Of course, the TDM method employed is a simple one. It could be paired with say, a machine learning algorithm, with which it ‘learns’ to distinguish common but unhelpful words like “data” from helpful ones like “statistics.”

And in fact, such search methods have become commonplace in the legal industry, in a process known as discovery; in a given lawsuit, thousands of pages and emails might need to be searched to confirm or refute the allegations at hand. A burdensome, costly task for humans, but one well suited to a tireless algorithm.

In our work, TDM serves as a valuable complement to the other methods, even if it did not make any significantly different findings. And, these results are more akin to the words one would use to describe data science as a profession to laymen. Whereas the other results tended to focus on data-science specific terms, the TDM results highlighted general as well as specific skills, like management.

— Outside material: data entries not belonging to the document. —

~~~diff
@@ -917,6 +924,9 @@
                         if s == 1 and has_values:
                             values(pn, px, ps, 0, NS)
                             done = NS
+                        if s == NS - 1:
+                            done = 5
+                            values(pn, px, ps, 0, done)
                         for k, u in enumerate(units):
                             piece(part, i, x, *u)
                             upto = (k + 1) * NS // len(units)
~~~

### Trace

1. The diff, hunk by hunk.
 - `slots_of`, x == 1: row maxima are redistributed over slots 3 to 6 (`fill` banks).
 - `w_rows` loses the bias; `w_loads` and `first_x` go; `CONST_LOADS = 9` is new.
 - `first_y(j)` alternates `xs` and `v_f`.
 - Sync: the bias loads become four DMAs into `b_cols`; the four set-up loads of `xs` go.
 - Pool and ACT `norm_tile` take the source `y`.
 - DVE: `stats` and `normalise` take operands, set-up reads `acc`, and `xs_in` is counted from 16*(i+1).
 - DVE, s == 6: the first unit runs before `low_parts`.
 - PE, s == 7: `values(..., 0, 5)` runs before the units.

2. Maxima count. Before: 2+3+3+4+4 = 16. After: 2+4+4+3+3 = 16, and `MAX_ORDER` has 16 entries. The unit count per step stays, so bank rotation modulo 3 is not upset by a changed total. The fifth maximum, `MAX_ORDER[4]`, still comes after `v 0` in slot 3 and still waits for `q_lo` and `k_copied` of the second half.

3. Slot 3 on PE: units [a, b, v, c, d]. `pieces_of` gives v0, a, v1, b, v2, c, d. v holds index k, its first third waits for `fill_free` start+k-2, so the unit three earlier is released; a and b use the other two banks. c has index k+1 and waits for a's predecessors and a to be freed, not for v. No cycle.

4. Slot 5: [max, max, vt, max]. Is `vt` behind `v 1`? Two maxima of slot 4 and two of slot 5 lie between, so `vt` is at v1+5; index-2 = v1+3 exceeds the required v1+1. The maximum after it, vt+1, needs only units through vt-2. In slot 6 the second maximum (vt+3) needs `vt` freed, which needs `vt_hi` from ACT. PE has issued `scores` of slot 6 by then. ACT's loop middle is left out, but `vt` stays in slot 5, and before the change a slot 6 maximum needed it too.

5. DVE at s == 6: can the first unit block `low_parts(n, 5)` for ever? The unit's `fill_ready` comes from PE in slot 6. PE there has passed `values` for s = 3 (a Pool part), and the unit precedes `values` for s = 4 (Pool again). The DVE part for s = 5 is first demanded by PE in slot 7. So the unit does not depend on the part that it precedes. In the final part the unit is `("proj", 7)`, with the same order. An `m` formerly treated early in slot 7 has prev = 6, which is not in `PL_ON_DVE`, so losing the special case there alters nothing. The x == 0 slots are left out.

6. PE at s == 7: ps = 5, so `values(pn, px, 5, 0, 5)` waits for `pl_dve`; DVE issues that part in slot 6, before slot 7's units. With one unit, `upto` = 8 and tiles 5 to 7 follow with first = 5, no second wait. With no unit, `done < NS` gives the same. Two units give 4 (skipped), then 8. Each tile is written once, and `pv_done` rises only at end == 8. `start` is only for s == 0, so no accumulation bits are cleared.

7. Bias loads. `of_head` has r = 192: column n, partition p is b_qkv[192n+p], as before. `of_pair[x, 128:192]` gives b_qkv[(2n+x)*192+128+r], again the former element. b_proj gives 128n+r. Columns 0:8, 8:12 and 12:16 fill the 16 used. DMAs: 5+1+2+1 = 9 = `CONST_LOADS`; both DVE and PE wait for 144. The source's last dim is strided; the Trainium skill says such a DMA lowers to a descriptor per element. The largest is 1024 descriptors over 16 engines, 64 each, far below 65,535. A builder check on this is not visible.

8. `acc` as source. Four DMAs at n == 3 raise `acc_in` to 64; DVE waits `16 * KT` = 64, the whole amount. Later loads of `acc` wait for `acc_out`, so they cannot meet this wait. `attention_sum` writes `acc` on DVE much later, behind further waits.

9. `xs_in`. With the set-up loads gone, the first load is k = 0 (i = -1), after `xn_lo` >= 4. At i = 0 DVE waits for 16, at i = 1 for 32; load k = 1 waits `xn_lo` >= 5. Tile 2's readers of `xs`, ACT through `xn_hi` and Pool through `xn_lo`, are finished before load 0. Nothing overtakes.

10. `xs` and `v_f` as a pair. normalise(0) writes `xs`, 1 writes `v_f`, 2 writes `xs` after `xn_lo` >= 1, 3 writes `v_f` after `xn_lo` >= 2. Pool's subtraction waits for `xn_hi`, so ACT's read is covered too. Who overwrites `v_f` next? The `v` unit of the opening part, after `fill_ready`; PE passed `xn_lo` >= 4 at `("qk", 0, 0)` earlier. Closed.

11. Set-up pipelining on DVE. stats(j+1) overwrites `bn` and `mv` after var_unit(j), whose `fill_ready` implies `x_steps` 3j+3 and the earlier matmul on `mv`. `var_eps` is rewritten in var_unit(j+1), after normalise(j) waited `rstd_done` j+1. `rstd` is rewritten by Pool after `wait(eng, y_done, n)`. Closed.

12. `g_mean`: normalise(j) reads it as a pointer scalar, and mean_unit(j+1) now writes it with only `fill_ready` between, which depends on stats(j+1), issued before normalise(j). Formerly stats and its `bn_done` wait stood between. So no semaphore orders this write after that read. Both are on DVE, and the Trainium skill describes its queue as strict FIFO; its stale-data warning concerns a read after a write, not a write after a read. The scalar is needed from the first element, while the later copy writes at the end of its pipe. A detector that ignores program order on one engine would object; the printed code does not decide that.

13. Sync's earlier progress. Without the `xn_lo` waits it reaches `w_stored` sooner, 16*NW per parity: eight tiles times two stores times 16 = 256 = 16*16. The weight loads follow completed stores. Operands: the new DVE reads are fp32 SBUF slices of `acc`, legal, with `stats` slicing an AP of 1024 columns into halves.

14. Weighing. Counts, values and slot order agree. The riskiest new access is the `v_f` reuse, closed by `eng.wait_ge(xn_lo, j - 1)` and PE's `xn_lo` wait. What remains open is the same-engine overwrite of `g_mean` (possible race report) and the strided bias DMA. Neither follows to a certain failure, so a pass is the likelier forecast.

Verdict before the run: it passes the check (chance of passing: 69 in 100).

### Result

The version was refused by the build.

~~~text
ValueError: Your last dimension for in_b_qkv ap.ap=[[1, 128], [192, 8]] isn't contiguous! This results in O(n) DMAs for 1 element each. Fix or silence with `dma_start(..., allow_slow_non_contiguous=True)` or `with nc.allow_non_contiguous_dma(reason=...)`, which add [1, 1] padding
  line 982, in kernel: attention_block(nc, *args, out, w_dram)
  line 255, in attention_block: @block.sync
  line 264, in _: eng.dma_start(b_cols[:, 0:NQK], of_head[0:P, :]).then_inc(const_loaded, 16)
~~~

—————————————————————————————————————————————————————————————

Conclusion

Three different approaches were applied for data collection and analysis. Analysis of these techniques yield comparable results with top 5 skills oriented towards `Big Data, Statistics, R, Machine Learning, and Python. Big Data skills were emphasized in Press and TDM, while Machine Learning ranked top in Twitter Collection method. These results of the current analysis should not minimize the importance some data science skills over others. The importance of data science skills likely varies by the requirements of the project. Skills can not be important unless they are required by the job parameters.

There is a dizzying array of buzzwords and skillsets linked to data science; it can be hard to know which ones to pursue, and which to dismiss. Our findings suggest that a few core disciplines underlie the field, and great facility with them is essential. These fields are, broadly, mathematics and computer science. Certain sub-fields within them, like statistics and machine learning, may deserve special study.

These subjects should be mastered in concert with the tools of the trade - these currently include R, Python, SQL and other tools. A mathematician without a command of a modern computer language will find it difficult to do data science work. And one should be careful to note that these tools are apt to change, that they are simply the latest incarnation of the methods of data science.

Lastly, one must have the personal qualities to make full use of these tools and subjects. You must be able to write clearly, and to express your findings in intuitive visual aides; you must have a penchant for learning new things in strange domains while keeping a close eye on your work.

And from a business perspective, data science is essential to turning data into insight. But, it can be hard to find experts with all the necessary talents - they may need to be groomed from within; if one is found, they must be kept engaged, and have the autonomy to design their own solutions, to turn data into prosperity, and transform the fate of a firm.

Further Reading: A Salary Survey

O’Reilly Media published a salary survey that sought to determine what skills are in demand by data scientists. Commendably, the study uses regression analysis to qualify the importance of various attributes, from geography to education to prowess with specific tools. It has an interesting comparison of salaries based on what sorts of tasks data scientists do, from extract, transform and load (ETL) work to meetings and exploratory data analysis.

The O’Reilly survey gives insight into the different career trajectories available to data scientists, as well as recent changes in the popularity of various tools of the trade. While our results seem more pointed at the fundamentals of the field, the repeated annual surveys of O’Reilly Media allow them to uncover temporal trends in the data science field.